A Mass for Rain: A Cry to God
MEXICO – In normal times, Lake Chapala provides drinking water for 12 million residents of Guadalajara and Mexico City. The record drought that triggered devastating forest fires in Mexico has shrunk the lake’s average surface area by 20 percent and its average depth from 32 to less than 10 feet.

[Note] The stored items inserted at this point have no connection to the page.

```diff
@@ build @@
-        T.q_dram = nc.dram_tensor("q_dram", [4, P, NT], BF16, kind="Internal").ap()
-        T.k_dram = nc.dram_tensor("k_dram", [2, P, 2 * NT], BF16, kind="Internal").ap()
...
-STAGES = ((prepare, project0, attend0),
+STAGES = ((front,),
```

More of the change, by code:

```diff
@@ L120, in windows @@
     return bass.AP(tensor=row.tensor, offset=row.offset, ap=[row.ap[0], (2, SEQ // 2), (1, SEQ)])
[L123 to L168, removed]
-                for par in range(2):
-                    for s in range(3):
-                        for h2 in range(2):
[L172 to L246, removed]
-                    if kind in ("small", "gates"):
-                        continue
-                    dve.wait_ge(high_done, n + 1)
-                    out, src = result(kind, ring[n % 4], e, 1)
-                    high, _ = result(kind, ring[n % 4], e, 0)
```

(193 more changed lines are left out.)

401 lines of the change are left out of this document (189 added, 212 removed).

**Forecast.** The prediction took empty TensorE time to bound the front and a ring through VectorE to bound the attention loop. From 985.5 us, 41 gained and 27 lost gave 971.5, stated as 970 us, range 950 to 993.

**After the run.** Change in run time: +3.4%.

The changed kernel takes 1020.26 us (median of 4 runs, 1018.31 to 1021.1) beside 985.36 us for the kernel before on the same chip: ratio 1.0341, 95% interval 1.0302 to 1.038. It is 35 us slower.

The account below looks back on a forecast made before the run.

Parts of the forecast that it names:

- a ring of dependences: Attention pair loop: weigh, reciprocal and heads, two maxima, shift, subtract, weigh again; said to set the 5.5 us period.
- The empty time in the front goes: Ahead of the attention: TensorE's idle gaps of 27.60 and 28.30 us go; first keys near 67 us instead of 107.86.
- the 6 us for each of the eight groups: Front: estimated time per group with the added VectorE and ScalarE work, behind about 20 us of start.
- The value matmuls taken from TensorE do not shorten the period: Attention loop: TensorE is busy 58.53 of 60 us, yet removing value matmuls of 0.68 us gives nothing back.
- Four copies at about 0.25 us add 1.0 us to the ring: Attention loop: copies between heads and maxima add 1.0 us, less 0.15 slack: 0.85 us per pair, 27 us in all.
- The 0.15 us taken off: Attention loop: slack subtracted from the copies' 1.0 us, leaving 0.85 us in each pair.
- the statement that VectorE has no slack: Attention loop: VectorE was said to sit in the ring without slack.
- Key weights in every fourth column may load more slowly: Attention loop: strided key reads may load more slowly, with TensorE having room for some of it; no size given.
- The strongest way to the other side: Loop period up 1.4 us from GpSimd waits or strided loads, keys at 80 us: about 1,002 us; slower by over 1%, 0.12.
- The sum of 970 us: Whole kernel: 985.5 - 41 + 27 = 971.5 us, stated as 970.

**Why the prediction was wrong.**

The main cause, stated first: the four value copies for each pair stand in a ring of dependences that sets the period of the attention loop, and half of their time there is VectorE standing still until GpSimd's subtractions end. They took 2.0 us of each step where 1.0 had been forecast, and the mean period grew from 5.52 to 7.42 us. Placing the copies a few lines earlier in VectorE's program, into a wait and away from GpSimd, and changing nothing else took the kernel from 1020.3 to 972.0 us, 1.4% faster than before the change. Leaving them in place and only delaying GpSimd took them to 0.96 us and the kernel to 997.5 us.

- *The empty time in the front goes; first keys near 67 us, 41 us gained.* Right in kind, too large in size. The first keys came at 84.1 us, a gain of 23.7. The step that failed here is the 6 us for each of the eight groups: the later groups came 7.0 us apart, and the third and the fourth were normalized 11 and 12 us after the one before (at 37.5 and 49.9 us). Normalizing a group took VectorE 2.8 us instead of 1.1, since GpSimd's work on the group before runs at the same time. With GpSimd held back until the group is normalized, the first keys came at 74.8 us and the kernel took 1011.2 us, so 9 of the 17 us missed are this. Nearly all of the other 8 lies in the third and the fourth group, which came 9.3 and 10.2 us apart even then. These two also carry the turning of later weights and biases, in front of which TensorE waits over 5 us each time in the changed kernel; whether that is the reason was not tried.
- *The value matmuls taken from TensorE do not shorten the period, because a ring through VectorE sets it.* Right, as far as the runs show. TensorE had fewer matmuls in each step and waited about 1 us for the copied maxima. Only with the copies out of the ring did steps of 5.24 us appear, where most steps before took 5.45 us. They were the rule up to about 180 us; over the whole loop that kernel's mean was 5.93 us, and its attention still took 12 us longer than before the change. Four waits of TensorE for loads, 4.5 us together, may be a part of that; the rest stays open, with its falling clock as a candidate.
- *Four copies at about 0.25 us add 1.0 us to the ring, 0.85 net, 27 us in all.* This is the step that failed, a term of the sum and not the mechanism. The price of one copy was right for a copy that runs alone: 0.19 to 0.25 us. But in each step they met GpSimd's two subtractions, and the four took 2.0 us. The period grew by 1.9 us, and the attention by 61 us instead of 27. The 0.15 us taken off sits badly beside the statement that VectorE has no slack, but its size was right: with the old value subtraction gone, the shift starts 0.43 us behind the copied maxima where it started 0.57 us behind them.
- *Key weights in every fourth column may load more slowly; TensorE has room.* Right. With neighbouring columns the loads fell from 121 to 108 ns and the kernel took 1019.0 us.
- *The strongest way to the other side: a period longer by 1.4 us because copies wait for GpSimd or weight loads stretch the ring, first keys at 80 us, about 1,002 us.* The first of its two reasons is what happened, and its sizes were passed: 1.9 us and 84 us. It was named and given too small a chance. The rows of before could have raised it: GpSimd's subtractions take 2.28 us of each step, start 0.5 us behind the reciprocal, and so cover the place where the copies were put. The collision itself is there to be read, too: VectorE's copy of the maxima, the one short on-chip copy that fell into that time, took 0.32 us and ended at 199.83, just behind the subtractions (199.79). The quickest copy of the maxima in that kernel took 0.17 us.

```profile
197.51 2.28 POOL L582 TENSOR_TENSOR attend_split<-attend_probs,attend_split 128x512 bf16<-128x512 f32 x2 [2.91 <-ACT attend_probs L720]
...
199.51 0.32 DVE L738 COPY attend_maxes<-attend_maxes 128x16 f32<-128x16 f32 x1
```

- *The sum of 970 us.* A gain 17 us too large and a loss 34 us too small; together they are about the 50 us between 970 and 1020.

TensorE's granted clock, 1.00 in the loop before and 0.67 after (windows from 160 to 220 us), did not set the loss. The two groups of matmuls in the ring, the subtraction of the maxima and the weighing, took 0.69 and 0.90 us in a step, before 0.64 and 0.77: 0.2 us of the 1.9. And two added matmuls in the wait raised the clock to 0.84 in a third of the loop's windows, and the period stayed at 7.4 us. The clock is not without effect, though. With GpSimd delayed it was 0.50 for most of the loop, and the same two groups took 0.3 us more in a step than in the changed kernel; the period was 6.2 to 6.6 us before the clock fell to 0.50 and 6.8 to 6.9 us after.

Lake Chapala, which once covered 400 sq. miles, has lost one-third of its volume and continues to shrink by 74 acres a day.

“This drought is not an act of God,” Juan Cardinal Sandoval Iñiguez has told his fellow Catholics, it is “the first evidence of global warming changing historic weather patterns…. [It] is also a divine sign that society is on the wrong path.”

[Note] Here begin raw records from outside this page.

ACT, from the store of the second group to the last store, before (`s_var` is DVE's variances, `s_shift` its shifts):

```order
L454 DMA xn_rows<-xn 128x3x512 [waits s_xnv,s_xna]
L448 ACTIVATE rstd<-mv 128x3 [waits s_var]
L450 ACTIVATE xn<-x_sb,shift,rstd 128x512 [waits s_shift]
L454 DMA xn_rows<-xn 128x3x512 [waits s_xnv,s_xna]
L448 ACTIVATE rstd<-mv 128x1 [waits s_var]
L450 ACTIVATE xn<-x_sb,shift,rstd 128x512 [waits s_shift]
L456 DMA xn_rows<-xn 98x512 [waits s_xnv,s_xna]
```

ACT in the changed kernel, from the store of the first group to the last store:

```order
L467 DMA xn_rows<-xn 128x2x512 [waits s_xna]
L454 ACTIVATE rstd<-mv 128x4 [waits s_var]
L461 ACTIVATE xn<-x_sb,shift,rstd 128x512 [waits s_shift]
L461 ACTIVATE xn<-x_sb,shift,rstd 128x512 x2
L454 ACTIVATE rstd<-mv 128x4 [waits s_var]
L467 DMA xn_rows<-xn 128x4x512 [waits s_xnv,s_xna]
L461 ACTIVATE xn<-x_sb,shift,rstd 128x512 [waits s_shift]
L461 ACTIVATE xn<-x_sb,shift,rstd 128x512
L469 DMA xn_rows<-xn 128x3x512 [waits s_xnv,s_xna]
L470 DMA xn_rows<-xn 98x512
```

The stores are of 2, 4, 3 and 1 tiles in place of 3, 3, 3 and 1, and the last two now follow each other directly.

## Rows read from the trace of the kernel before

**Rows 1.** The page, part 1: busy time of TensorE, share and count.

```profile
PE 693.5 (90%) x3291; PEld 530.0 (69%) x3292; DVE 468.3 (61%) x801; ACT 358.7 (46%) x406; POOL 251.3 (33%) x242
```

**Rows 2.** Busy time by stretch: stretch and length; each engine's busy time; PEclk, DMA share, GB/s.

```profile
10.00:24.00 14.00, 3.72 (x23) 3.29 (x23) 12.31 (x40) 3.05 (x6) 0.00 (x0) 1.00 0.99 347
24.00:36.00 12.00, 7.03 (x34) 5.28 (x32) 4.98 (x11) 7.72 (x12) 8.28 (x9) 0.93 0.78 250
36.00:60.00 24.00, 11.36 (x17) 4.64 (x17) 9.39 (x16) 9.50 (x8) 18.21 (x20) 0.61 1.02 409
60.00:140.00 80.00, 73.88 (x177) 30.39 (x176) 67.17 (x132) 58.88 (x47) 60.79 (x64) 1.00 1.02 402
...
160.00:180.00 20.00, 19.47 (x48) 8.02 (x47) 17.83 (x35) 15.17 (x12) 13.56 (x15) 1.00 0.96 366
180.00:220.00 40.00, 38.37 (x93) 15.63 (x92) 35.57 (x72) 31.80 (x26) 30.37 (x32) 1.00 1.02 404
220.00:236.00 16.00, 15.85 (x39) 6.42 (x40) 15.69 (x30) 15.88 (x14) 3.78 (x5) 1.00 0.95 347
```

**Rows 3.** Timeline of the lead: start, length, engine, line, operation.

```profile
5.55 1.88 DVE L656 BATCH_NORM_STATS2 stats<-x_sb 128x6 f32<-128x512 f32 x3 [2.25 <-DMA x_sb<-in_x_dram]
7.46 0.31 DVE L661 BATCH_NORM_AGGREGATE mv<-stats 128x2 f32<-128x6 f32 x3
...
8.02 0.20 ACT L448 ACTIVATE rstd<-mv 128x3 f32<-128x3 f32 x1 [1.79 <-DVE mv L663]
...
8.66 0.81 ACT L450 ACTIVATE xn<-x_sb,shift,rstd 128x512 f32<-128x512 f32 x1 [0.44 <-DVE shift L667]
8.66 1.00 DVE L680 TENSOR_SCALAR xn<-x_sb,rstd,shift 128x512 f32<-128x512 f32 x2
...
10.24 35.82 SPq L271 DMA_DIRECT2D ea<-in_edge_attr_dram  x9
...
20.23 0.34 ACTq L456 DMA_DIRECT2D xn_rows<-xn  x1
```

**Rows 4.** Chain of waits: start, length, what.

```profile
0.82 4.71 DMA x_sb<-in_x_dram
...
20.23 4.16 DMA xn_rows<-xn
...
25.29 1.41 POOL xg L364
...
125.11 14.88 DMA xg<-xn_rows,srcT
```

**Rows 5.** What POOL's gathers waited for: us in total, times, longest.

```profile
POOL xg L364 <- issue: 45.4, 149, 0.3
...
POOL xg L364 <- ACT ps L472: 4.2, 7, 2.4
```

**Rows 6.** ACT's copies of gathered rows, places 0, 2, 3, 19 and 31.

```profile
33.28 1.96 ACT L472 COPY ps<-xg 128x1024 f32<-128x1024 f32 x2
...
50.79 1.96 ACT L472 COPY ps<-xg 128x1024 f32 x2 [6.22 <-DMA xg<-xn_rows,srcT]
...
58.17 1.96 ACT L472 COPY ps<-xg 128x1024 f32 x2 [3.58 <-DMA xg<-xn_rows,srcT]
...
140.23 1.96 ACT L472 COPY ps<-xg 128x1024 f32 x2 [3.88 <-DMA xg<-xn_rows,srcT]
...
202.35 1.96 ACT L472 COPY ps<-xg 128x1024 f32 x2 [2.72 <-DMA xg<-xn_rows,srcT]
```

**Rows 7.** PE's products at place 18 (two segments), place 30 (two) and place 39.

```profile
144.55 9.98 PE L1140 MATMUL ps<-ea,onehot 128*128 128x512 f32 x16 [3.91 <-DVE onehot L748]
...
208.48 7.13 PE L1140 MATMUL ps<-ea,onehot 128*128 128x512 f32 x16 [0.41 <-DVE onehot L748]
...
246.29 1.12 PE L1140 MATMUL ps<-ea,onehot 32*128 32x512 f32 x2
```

On June 28, half-a-million people converged on Lake Chapala’s shrinking shores where Cardinal Sandoval Iñiguez led a special Mass and a day-long prayer for rain.

Carlos Agnesi, president of Guadalajara’s Cruz Verde (Green Cross), one of the event coordinators, declared that the Mass for Rain would be followed by “as nationwide program to get churches involved in environmental concerns.” The Interreligious Council of Mexico’s (ICM) 1999 Congress will be dedicated to mobilizing every church in Mexico “in the cause of environmental protection,” by emphasizing “lifestyle change and the importance of appropriate technology.”

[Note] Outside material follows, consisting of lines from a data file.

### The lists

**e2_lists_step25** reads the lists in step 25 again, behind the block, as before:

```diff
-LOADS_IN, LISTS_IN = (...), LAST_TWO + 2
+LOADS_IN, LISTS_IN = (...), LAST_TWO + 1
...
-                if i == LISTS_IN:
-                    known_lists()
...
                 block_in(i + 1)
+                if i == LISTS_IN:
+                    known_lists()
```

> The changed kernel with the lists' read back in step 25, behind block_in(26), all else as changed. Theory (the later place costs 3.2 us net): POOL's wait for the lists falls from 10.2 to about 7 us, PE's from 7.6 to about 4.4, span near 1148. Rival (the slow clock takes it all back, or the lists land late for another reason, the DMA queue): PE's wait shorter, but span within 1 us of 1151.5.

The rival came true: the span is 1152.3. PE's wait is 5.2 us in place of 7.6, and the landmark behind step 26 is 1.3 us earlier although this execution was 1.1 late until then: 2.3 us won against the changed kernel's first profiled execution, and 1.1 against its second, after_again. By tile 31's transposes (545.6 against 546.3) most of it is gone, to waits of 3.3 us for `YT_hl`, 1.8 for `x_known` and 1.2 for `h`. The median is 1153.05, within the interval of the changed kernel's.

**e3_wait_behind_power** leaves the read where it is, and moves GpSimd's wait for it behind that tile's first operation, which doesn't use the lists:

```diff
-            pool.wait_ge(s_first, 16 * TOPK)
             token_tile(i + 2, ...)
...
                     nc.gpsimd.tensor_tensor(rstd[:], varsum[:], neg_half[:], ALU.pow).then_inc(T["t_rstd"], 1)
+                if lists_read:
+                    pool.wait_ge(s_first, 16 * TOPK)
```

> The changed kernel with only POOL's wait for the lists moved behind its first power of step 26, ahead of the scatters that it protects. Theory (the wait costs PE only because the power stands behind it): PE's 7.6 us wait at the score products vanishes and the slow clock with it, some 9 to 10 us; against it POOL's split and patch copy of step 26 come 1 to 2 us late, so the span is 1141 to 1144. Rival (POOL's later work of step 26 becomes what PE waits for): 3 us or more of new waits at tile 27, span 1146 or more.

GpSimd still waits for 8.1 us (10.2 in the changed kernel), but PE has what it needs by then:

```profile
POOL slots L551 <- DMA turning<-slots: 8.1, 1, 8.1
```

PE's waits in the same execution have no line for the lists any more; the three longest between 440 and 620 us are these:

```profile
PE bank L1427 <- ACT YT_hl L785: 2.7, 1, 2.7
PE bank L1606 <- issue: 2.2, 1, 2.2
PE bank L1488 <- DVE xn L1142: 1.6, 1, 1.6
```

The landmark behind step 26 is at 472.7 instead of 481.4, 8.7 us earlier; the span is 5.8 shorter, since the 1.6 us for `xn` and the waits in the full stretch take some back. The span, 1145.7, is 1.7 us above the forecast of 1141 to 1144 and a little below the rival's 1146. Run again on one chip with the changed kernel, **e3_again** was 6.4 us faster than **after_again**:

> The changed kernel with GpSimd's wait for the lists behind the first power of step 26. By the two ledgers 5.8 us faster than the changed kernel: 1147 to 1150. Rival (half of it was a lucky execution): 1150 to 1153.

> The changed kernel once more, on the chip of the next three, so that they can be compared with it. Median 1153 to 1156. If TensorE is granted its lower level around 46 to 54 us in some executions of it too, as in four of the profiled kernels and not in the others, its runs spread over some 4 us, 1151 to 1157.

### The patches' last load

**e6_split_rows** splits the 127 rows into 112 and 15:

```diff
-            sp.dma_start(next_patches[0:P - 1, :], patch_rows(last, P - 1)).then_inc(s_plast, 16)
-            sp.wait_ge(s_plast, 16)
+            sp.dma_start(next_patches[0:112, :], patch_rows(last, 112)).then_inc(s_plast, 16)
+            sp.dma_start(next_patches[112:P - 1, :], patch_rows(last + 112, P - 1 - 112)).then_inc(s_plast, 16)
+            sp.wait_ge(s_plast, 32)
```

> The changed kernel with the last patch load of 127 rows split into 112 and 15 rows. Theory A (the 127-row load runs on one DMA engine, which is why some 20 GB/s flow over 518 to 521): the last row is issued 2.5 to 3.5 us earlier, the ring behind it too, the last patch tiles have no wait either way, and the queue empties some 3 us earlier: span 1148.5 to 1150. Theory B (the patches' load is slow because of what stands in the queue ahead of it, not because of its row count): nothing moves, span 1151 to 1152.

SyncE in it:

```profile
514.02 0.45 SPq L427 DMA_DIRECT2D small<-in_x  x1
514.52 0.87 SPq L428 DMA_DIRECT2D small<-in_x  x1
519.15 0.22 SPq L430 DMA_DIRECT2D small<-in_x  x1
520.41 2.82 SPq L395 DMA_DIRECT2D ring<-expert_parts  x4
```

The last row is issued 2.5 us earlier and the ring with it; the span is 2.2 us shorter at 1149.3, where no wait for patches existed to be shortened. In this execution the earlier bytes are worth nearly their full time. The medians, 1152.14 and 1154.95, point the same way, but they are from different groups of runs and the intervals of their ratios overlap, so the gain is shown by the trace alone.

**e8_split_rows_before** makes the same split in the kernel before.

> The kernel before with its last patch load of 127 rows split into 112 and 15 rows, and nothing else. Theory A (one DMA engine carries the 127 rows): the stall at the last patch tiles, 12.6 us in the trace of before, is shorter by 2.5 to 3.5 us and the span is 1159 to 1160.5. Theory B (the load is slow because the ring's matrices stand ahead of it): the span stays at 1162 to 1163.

When half a million people flock to the shores of a dying lake to ask for God’s help, “it shows the urgency of the deepening problem of global weather change,” says Fred Kruger, coordinator of ICM’s North American office [409 Mendocino Ave., No. A, Santa Rosa, CA 95401, (707) 573- 3162, fax: 578-7702]. The message of the Mass for Rain is clear, Kruger states. “We either make changes in our consumer-oriented lifestyle and end our destructive impact upon the global atmosphere, or we continue to foul the atmosphere… and create conditions which will have destructive impact upon our children, our grandchildren and the whole of civilization in the next decades.”

While churches, synagogues, temples and mosques have been stewards of society’s moral values, Kruger said, “they have been ‘asleep at the switch’… [for failing] to address the moral and ethical issues surrounding climate change and global warming.”

Believing that places of worship “remain society’s last best hope” for addressing environmental collapse, ICM advocates that spiritual communities must begin to address the issue of “creation care.”